Developing Blockifiers
To develop a blockifier, first follow the instructions in Developing Plugins to create a new plugin project. This will result in a full, working plugin scaffold that you could deploy and use immediately.
Then, read below details about how to modify that scaffold for your own needs.
The Blockifier Contract
Blockifiers are responsible for transforming raw data into Steamship Block Format. Using our SDK, that means implementing the following method:
class MyBlockifier(Blockifier):
def run(
self, request: PluginRequest[RawDataPluginInput]
) -> Union[
Response,
Response[BlockAndTagPluginOutput]
]:
pass
How to Structure Blocks and Tags
The biggest design question you will face when implementing a blockifier is how to structure your blocks and tags.
At the platform level, we leave this open-ended on purpose, but we do encourage a few conventions of common convergence.
See the Data Model section for a discussion of how to think effectively about blocks and tags.

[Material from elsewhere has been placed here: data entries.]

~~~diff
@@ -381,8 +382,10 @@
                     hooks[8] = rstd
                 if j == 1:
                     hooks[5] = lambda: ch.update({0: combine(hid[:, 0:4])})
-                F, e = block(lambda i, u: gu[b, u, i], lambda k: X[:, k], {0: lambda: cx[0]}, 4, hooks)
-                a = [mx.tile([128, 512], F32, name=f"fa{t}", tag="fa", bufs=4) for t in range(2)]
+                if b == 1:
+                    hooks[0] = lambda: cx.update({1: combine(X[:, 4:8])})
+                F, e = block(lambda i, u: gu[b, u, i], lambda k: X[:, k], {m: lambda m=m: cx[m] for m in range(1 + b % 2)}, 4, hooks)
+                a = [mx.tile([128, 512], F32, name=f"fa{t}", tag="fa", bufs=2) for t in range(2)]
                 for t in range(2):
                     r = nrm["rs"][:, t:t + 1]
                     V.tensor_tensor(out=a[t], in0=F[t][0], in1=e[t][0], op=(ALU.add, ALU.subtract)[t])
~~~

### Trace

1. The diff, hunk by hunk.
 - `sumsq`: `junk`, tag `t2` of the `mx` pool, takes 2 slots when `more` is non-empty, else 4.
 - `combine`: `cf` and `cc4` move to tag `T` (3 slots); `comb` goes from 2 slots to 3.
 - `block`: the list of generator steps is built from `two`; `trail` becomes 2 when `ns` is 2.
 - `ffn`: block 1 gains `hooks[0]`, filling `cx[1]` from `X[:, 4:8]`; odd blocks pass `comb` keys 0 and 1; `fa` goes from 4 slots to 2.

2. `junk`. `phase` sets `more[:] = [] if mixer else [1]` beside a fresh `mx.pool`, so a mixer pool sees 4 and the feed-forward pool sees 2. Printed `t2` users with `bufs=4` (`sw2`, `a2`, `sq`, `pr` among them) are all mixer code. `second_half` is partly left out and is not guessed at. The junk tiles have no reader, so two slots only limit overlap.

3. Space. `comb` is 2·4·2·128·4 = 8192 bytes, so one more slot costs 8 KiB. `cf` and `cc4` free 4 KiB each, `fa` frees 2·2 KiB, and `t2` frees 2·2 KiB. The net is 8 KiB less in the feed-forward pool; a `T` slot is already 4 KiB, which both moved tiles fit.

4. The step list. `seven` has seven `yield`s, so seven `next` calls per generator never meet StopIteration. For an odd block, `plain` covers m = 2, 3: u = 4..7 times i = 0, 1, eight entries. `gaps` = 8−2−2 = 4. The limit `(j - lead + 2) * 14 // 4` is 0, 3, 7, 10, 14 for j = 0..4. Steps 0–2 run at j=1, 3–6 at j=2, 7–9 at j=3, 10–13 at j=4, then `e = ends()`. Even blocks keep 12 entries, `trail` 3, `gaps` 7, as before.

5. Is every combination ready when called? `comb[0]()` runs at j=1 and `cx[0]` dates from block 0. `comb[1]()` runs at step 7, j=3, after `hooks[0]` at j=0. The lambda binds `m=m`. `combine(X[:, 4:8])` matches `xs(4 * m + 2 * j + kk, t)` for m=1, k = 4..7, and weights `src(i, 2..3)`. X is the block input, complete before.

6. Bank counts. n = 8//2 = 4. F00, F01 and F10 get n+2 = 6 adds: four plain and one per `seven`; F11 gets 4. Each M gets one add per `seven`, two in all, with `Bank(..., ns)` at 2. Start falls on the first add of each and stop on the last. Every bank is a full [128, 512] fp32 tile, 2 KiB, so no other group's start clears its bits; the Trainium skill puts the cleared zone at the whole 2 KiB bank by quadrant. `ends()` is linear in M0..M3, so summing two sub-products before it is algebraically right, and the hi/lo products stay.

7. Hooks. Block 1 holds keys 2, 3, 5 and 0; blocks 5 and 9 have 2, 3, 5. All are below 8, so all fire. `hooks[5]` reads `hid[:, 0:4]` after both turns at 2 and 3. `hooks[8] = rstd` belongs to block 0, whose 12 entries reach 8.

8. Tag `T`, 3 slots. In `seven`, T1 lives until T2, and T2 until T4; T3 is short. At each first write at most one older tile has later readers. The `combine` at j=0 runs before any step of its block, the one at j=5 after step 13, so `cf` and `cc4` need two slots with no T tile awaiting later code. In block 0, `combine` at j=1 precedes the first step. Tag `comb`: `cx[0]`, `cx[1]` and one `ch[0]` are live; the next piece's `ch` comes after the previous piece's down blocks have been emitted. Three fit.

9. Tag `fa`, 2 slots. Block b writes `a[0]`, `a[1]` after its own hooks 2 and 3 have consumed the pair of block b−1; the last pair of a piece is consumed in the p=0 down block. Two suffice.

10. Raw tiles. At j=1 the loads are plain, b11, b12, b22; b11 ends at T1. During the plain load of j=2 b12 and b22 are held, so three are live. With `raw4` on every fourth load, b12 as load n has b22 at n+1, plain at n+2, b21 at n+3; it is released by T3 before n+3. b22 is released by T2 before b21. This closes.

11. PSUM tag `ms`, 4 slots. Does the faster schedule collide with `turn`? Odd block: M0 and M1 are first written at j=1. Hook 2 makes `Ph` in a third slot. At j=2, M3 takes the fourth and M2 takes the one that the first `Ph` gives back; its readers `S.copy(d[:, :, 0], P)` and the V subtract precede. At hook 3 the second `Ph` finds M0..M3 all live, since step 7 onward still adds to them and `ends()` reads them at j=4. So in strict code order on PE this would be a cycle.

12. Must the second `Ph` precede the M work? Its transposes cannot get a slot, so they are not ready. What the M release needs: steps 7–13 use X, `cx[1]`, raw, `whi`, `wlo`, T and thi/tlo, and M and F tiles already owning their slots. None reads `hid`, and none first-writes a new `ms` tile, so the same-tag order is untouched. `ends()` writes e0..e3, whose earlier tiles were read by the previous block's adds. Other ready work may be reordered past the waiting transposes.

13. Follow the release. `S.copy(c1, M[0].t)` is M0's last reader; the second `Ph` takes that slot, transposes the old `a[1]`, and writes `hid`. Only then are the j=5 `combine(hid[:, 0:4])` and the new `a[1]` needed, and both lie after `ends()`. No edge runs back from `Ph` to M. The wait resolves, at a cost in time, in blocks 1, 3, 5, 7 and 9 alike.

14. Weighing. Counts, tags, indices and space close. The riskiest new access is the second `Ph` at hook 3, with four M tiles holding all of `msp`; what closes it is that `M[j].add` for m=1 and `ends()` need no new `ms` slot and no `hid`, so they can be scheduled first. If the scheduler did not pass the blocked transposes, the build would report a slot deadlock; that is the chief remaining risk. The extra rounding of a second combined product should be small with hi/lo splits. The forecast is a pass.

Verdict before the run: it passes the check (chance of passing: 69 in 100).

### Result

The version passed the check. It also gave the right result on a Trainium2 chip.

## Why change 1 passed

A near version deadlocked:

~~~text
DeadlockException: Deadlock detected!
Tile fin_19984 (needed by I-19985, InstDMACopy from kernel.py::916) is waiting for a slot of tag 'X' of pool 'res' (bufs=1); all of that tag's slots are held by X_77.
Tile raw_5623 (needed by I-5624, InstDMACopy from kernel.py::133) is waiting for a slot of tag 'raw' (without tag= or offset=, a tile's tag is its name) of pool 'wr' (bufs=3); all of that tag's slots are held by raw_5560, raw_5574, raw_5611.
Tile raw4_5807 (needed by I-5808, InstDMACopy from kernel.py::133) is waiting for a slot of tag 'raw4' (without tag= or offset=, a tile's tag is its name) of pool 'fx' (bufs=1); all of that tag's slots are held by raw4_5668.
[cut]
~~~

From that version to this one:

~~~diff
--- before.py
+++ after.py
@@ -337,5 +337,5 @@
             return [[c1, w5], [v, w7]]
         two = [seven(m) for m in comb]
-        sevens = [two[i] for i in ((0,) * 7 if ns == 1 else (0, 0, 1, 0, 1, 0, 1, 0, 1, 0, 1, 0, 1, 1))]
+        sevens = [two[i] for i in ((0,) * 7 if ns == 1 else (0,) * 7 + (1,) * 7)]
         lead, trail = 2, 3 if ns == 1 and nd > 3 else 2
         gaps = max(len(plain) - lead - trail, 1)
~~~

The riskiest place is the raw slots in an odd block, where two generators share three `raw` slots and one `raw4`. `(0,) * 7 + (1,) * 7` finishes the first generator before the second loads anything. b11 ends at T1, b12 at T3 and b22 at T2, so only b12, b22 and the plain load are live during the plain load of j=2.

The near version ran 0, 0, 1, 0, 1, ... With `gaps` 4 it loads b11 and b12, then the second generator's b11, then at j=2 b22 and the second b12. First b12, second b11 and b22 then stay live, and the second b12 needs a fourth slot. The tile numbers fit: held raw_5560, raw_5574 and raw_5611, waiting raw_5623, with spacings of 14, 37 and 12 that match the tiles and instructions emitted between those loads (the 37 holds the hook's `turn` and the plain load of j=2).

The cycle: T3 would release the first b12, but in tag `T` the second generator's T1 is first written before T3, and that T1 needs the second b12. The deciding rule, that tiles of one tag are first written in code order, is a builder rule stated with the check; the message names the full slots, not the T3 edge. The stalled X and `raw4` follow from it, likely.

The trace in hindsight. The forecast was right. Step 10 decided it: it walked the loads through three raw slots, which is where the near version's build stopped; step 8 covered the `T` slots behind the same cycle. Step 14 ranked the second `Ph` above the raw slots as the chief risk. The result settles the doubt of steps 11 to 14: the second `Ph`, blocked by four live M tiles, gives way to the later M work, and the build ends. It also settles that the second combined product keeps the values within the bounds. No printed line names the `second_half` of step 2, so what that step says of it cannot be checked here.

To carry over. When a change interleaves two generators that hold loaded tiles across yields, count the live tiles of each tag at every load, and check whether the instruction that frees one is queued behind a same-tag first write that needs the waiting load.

Synchronous Example: A Pseudo-Markdown Blockifier
A trivial implementation of this contract would be a pseudo-Markdown blockifier.
Let’s say this blockifier assumes the input data is UTF-8, assumes that empty new lines represent paragraph breaks. You could implement such a blockifier with this following code:
class PretendMarkdownBlockifier(Blockifier):
def run(self, request: PluginRequest[RawDataPluginInput]) -> Union[PluginRequest[BlockAndTagPluginOutput], BlockAndTagPluginOutput]:
# Grab the raw bytes.
text = request.data.data
# Decode it as UTF-8
if isinstance(text, bytes):
text = text.decode("utf-8")
# Split it into paragraphs based on a double newline
paragraphs = data.split("\n\n")
# Create a block for each paragraph and add a tag marking it as a paragraph
blocks = [
Block.CreateRequest(text=paragraph, tags=[
Tag.CreateRequest(kind="my-plugin", name="paragraph")
]) for paragraph in paragraphs
]
# Return a BlockAndTagPluginOutput object
return BlockAndTagPluginOutput(file=File.CreateRequest(blocks=blocks))
From the standpoint of the Steamship Engine, this PretendMarkdownBlockifier
now provides a way to
transform any bytes claiming to be of this pseudo-markdown type into Steamship Block Format.
Asynchronous Blockifiers
Some blockifiers will need to call third-party APIs that are asynchronous. Image-to-text (OCR) and speech-to-text (S2T) are two common examples. When this occurs, you should make your blockifier asynchronous as well.
See the Developing Asynchronous Plugins section for details.